The contention of the petitioners is that by virtue of its existence, Section 6A of the Citizenship Act, 1955 infringes the rights of the Assamese peoples under Article 14 of the Constitution. The Section discriminates by creating a separate class of illegal immigrants in Assam, entering on or before 25.03.1971, to be naturalised as citizens, even as they would not have such an option in the rest of the country. The context of the Bangladesh Liberation War of 1971, the reason for such immigration, has not been acknowledged as a reasonable classification.

The distinction between the protection and the benefits of the state being extended to citizens and that to non-citizens has also been brought up by the petitioners. The locus of these benefits in the context of Assam’s indigenous tribes and peoples is the Sixth Schedule of the Constitution. Keeping that in mind, the petitioners have highlighted that the influx of illegal immigrants being conferred citizenship has led to an alleged usurpation of indigenous land, and by extension, their livelihoods and lifestyles. Additionally, they argued that Section 6A dilutes the political rights under Article 326. In the context of their language, script and culture, they have contested a violation of Article 29(1) because of a rapid demographic change. The petitioners have also sought that the National Register of Citizens for Assam be updated based on the 1951 NRC instead of the electoral rolls from March 1971. This is to keep the standard for naturalising immigrants the same in Assam as the rest of the nation, unaffected by the wake of the Liberation War, as the 1951 Census only incorporated the immigrants after Partition.

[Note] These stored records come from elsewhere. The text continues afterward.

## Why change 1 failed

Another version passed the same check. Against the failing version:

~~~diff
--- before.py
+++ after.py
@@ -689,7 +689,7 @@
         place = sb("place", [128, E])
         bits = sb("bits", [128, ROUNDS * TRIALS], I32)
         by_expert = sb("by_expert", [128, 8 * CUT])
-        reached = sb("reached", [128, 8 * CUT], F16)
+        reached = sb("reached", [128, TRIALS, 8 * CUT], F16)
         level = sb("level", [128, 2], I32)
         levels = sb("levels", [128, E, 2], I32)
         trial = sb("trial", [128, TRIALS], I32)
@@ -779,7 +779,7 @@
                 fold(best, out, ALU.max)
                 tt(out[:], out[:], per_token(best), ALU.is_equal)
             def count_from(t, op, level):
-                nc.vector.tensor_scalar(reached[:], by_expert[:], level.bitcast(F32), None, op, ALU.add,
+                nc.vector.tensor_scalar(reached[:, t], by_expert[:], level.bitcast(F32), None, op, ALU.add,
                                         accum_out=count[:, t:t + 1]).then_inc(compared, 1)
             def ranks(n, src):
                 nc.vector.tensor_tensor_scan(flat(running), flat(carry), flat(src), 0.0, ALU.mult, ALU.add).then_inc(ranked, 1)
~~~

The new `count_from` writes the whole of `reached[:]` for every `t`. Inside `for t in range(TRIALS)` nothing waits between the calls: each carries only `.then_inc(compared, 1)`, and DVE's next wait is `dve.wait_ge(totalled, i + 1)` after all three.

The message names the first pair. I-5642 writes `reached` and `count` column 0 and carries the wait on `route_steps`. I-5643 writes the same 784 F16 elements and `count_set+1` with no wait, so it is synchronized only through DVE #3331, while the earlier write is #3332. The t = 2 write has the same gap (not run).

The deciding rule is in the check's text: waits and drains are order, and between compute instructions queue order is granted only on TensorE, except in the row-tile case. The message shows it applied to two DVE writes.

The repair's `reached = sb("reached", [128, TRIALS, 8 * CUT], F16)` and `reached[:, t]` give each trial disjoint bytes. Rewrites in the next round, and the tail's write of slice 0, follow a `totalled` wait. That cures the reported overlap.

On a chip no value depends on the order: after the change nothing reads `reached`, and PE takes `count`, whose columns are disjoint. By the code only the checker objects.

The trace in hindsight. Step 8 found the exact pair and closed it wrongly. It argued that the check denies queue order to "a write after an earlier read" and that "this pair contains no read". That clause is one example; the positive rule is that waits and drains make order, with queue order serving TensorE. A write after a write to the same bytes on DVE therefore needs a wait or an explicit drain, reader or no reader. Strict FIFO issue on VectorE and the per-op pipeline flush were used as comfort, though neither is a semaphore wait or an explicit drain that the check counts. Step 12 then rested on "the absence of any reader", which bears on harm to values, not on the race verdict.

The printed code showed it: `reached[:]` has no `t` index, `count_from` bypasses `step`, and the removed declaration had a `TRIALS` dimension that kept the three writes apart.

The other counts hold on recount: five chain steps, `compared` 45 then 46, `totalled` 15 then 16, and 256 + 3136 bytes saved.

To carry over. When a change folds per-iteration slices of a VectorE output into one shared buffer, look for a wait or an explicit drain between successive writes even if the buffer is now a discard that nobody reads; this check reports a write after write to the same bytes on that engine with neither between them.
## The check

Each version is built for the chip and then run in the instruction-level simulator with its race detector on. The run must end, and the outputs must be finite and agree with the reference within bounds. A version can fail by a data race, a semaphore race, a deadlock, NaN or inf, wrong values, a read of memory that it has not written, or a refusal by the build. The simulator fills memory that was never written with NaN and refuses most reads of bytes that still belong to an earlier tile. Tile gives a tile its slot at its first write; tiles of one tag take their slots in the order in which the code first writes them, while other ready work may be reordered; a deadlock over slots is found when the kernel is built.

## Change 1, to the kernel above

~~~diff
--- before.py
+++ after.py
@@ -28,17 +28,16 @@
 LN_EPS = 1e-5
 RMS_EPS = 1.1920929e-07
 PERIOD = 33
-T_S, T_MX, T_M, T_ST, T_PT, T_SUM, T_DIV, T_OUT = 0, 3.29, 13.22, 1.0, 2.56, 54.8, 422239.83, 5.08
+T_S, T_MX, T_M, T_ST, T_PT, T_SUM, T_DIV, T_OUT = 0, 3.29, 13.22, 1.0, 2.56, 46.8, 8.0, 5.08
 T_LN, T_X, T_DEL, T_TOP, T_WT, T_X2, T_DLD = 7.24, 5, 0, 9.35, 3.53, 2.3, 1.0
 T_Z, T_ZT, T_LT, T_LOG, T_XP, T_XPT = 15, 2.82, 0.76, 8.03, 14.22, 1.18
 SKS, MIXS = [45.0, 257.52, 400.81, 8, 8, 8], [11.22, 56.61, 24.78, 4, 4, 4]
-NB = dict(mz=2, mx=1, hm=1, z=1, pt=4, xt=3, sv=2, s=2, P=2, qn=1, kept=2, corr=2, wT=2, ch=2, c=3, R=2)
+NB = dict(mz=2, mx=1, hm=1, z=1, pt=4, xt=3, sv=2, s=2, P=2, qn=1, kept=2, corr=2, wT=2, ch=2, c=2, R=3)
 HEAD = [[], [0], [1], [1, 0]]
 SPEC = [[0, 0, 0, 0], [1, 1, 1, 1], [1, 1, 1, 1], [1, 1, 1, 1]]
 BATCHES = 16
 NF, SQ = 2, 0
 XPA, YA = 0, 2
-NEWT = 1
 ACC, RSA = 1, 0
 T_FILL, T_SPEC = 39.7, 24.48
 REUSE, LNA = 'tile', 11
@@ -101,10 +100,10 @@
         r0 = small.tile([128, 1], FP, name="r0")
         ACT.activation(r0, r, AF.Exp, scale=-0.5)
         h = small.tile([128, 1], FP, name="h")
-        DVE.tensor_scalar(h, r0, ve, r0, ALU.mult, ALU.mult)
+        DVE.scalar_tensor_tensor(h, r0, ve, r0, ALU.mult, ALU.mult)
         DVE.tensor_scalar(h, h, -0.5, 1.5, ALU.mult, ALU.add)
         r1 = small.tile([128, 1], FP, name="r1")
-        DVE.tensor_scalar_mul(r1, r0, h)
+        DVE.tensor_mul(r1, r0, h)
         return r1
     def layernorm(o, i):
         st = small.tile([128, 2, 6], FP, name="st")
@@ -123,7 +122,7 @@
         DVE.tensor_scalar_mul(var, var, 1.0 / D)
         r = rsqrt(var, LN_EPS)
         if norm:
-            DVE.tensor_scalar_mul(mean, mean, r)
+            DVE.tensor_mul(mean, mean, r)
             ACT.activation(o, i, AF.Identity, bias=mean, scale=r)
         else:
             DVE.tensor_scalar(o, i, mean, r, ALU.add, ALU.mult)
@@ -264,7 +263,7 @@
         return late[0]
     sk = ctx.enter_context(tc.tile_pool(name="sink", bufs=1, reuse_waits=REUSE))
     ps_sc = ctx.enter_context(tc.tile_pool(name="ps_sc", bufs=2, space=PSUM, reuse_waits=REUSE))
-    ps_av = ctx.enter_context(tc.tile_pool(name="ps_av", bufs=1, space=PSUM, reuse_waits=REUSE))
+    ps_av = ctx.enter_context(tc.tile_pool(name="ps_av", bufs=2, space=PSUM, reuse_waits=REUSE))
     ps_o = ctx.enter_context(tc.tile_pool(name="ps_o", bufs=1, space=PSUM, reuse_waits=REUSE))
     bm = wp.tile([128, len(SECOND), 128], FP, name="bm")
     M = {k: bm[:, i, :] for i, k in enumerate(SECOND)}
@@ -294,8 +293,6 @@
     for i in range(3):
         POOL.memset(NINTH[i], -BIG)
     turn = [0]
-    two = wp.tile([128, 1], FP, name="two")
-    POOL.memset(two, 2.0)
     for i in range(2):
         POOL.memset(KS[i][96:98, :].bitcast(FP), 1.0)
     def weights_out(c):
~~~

The government, in response, has argued that the present manner of the NRC is necessary to identify illegal immigrants who had entered Assam after March 24, 1971, and to protect the rights of genuine citizens, given that the process is fair and transparent, and it provides sufficient opportunities for people to prove their citizenship. 

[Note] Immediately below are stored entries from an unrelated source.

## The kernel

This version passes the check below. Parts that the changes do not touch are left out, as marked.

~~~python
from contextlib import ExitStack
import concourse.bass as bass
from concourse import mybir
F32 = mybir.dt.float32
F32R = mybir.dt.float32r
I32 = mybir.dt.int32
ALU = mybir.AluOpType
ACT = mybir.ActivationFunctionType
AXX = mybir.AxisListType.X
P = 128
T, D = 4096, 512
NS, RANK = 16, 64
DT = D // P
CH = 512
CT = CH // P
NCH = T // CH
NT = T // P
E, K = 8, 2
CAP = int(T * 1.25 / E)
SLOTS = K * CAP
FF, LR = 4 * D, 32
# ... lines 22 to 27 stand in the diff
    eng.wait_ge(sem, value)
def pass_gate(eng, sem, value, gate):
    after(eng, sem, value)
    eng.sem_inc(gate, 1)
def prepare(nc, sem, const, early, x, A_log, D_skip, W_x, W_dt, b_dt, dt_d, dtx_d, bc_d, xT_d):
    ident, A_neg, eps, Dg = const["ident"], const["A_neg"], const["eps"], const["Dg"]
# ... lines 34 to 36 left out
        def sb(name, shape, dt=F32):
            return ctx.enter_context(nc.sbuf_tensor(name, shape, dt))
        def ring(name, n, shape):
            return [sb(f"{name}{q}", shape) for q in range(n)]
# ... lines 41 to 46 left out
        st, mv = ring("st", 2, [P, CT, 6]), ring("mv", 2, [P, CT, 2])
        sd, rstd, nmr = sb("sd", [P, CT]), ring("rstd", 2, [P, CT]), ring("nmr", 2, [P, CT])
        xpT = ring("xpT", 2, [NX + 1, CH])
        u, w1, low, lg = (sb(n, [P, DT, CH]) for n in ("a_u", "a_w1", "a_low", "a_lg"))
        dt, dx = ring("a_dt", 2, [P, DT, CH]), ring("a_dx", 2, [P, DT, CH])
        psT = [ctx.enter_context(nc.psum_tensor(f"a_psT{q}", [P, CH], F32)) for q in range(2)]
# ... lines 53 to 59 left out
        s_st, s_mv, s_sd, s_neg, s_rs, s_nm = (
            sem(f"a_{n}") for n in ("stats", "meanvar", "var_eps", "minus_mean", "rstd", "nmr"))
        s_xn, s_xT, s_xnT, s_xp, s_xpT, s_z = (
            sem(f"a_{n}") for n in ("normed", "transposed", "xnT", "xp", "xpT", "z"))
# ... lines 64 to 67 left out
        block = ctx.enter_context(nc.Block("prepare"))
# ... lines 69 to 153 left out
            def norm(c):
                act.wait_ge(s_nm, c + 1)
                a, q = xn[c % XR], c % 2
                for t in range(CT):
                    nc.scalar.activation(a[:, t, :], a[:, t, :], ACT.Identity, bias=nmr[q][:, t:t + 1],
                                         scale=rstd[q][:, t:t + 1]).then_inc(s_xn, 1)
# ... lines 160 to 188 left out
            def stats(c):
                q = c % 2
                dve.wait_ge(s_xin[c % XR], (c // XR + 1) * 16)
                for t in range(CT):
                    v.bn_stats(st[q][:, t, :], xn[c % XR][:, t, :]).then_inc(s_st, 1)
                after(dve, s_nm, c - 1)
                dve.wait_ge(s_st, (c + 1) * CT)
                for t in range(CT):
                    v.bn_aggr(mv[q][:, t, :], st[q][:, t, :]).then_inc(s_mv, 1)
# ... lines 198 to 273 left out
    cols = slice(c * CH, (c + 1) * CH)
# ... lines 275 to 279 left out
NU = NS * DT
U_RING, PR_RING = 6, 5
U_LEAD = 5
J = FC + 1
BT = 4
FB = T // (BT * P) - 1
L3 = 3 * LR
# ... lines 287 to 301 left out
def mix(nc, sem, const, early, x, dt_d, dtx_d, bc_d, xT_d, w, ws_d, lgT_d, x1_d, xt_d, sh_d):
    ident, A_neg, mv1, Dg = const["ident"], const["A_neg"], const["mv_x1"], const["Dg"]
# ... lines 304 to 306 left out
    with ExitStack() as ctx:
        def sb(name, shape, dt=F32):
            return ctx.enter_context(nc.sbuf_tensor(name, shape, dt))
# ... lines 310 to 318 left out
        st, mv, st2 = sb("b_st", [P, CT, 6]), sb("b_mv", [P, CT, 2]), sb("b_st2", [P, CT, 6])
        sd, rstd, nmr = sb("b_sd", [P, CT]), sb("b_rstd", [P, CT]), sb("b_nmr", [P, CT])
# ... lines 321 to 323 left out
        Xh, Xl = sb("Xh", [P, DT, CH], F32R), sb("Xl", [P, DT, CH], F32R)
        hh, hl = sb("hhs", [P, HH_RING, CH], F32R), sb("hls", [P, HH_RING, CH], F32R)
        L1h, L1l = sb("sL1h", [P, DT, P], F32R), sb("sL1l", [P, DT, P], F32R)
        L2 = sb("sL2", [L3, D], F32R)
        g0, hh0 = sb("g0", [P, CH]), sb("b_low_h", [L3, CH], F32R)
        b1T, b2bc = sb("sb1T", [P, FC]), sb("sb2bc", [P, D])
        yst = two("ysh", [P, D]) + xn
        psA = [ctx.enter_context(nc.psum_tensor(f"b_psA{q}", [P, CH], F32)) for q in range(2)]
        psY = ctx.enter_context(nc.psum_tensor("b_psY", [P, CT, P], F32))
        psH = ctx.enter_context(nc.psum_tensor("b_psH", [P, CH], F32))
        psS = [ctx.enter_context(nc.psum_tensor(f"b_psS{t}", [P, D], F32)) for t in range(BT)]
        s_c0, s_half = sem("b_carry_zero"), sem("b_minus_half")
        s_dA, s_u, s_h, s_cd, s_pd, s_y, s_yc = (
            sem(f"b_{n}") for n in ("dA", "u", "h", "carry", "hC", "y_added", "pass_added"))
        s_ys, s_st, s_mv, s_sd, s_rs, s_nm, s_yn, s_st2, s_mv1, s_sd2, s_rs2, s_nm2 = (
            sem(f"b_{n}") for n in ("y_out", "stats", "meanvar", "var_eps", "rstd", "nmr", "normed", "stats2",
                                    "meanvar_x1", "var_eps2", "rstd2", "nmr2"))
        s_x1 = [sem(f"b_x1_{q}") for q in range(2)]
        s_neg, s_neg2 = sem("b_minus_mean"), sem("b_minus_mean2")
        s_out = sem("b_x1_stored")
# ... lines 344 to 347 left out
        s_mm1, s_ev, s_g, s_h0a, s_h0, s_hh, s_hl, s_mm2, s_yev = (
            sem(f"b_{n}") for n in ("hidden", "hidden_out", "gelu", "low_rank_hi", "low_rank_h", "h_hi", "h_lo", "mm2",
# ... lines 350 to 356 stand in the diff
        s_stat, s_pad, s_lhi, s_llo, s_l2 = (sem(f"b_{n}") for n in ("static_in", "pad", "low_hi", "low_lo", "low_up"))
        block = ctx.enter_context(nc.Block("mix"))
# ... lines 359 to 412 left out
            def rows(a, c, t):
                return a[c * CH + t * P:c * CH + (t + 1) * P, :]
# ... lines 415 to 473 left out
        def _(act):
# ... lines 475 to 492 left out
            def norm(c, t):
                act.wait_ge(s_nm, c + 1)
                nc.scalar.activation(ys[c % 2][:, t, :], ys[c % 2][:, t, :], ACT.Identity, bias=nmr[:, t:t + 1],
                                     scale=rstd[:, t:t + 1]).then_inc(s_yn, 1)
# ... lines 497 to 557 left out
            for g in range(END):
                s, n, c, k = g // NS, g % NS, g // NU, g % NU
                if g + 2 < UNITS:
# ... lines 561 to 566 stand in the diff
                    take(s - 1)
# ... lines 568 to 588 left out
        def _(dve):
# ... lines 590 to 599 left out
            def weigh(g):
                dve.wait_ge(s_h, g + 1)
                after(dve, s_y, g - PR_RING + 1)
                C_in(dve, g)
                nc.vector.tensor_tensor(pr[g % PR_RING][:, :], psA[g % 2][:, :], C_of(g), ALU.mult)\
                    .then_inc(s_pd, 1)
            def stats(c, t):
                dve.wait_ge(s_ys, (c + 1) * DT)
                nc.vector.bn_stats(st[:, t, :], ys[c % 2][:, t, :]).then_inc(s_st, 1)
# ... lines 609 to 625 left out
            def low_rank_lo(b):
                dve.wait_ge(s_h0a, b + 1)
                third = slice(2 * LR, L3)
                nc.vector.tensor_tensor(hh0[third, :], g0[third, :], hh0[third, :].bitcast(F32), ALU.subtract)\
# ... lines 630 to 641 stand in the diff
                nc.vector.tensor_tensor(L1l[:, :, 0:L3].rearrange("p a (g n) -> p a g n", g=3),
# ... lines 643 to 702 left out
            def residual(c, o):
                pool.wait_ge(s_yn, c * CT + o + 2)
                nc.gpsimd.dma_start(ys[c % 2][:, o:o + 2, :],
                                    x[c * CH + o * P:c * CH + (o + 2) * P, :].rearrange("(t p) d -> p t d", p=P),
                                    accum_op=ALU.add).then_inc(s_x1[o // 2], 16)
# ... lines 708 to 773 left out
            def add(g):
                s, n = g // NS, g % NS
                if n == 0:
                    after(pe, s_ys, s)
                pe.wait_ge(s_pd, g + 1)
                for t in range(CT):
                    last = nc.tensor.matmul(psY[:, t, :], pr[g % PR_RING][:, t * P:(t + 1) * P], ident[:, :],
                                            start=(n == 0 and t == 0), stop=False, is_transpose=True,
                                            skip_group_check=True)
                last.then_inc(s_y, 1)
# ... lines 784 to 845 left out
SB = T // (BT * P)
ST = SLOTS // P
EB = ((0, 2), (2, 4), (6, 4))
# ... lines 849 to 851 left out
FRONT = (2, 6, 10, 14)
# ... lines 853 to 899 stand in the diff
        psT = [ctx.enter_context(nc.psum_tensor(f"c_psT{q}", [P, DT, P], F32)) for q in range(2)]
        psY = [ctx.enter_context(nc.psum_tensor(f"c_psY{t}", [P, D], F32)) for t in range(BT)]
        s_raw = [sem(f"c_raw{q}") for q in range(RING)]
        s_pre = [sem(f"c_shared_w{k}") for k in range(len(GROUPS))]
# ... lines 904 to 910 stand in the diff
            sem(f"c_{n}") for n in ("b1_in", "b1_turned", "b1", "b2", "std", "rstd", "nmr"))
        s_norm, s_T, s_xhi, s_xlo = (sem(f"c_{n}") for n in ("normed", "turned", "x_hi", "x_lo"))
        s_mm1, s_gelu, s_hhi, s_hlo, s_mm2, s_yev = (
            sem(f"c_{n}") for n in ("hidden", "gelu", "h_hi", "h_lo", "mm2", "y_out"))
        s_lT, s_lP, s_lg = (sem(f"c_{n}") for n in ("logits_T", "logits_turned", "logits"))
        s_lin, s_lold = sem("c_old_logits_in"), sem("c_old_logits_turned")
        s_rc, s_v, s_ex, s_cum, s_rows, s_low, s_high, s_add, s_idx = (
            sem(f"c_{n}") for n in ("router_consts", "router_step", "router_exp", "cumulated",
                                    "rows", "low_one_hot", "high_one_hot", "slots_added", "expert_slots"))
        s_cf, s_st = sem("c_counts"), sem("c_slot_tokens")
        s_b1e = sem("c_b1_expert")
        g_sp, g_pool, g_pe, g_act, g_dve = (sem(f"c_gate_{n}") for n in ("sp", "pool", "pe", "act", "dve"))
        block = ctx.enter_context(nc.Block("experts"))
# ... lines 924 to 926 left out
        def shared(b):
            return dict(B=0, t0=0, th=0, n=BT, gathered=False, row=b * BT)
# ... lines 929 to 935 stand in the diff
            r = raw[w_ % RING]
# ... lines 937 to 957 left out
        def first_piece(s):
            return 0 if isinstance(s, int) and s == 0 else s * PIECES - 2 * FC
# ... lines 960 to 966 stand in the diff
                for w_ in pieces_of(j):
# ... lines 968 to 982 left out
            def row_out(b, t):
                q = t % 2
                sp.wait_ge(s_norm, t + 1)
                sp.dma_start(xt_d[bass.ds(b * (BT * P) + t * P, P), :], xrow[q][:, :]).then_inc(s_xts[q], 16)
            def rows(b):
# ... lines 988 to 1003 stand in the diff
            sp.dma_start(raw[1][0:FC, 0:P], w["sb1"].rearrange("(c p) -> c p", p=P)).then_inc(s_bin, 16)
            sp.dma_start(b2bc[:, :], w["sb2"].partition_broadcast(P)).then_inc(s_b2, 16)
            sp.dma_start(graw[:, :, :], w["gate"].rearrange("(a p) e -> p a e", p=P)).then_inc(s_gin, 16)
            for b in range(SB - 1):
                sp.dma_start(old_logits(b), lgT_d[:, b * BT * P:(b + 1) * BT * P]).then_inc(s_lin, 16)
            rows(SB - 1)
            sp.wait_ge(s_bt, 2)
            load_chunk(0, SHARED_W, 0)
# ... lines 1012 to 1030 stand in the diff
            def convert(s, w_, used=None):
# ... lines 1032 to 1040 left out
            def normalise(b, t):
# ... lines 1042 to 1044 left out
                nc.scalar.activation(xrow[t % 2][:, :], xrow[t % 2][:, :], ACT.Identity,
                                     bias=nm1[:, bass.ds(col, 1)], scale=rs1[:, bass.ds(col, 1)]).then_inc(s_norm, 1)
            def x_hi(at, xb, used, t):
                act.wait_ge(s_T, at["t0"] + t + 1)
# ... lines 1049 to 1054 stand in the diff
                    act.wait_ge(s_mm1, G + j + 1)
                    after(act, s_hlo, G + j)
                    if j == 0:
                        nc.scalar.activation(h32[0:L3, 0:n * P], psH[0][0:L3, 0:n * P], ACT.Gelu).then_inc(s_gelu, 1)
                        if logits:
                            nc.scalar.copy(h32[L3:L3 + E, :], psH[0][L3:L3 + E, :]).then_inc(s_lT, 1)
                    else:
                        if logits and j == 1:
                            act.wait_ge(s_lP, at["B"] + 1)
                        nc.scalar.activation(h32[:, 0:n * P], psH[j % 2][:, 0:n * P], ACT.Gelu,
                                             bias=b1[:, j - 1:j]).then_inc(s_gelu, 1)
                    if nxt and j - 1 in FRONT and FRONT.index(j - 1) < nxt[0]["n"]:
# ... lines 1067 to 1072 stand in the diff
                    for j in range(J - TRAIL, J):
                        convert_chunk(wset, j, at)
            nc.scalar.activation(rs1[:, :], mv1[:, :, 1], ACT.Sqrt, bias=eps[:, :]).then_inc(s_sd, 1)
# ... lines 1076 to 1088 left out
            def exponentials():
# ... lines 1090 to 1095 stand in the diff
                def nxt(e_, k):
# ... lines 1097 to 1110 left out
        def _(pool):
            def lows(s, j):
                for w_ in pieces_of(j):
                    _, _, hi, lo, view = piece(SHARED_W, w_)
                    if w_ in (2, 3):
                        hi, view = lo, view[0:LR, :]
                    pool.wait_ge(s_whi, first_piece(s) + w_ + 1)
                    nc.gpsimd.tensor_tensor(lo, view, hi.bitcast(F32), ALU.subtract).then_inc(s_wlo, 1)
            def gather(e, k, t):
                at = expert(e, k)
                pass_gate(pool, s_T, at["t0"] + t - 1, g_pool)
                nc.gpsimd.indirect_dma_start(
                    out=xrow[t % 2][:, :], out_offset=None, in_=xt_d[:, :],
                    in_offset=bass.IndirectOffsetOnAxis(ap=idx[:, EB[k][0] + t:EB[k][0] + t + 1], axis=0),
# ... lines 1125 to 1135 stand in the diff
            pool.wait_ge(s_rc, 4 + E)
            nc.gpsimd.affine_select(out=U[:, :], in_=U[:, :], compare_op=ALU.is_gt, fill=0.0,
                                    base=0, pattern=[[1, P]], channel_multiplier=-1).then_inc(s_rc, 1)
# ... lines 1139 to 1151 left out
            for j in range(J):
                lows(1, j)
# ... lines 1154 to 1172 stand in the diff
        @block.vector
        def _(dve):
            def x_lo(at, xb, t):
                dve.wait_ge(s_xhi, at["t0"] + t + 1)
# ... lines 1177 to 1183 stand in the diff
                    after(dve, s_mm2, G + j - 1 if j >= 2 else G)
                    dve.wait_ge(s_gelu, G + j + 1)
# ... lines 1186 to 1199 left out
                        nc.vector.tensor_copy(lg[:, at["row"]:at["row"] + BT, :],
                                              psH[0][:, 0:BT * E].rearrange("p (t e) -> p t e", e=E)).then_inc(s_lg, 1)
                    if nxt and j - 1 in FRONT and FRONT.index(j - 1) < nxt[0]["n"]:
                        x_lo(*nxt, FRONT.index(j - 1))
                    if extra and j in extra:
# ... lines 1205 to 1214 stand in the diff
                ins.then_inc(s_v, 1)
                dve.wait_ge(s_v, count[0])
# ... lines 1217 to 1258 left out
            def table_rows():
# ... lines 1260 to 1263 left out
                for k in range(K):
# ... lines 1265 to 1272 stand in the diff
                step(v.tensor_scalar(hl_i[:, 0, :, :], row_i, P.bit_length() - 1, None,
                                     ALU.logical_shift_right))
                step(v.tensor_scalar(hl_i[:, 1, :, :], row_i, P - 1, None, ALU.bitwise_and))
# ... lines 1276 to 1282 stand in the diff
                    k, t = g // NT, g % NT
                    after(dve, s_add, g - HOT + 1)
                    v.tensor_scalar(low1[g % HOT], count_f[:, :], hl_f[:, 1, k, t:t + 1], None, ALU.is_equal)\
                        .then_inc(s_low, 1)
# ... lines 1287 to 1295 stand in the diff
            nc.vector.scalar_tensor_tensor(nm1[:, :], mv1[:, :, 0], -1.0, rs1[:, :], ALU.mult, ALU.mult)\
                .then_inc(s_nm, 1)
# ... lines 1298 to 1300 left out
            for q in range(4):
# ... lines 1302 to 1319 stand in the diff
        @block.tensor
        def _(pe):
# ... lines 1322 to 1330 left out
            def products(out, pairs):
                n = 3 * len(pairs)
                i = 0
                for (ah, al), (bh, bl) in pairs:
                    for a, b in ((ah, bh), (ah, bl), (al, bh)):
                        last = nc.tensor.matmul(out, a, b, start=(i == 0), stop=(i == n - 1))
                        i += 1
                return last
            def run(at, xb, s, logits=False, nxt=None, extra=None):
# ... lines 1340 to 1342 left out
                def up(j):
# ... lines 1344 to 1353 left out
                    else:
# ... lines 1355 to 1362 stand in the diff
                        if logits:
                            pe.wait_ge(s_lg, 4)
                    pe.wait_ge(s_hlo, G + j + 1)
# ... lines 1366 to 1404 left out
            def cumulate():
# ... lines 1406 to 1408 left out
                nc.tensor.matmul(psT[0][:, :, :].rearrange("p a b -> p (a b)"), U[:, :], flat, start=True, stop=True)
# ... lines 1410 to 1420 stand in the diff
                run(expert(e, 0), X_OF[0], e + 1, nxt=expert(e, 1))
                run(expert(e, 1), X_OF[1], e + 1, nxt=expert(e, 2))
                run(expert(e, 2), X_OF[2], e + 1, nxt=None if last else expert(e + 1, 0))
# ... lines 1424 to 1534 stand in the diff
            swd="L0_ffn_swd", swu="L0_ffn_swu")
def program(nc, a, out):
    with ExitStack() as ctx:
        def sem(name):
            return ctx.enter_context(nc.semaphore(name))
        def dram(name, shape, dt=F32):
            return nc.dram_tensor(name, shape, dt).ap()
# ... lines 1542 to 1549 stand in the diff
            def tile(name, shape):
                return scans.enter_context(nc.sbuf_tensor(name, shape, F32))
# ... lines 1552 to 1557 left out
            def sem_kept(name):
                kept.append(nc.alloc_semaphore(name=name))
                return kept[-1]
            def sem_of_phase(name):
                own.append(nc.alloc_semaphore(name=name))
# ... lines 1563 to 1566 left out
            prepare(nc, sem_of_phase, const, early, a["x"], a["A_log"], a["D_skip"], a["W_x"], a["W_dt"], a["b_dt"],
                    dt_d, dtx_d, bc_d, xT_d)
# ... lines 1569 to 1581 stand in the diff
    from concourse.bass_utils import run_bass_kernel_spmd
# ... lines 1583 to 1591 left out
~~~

The ripples of the two-judge bench’s judgement and the emphasis away from the NRC issue in the present case have already been felt in ancillary litigation like in Lal Bhanu v. Union of India and Ors. wherein petitioners have been labelled foreigners in the NRC, this being reinforced by Foreigner Tribunals. The burden of proof being shifted to the petitioner under the Foreigners Act then highlights the urgency of some clarity on the subject-matter. The essence of citizenship is fundamentally a bureaucratic construct. As the state governs its inhabitants, the paper trail becomes paramount. The state, in defining its citizens, seeks documents that validate identity. There is a strict control what can or cannot be a source of a citizen’s ‘identity’ then. Statelessness is thrust onto citizens and immigrants alike, such individuals who are not considered citizens of any country lack access to basic rights and services. Many of these people are unable to provide sufficient documentation or are excluded due to bureaucratic errors in the verification process, leading to their exclusion from the NRC and being deemed stateless.

Citizenship transcends the legal status conferred by the state and the benefits accrued by it, especially when it is closely linked to the identity and belonging of its constituents. In the case of Assam, the question of citizenship is intertwined with the region’s history of migration and settlement, as well as its diverse linguistic and cultural traditions. The exigency of Assam Sanmilita Mahasangha v. Union of India is experienced by the countless people whose citizenship is under the threat of being denied after almost four decades of having been naturalised.

Shreya Sethi is a second-year law student at NALSAR University of Law, Hyderabad. This post was edited by Utkarsh Mani Tripathi.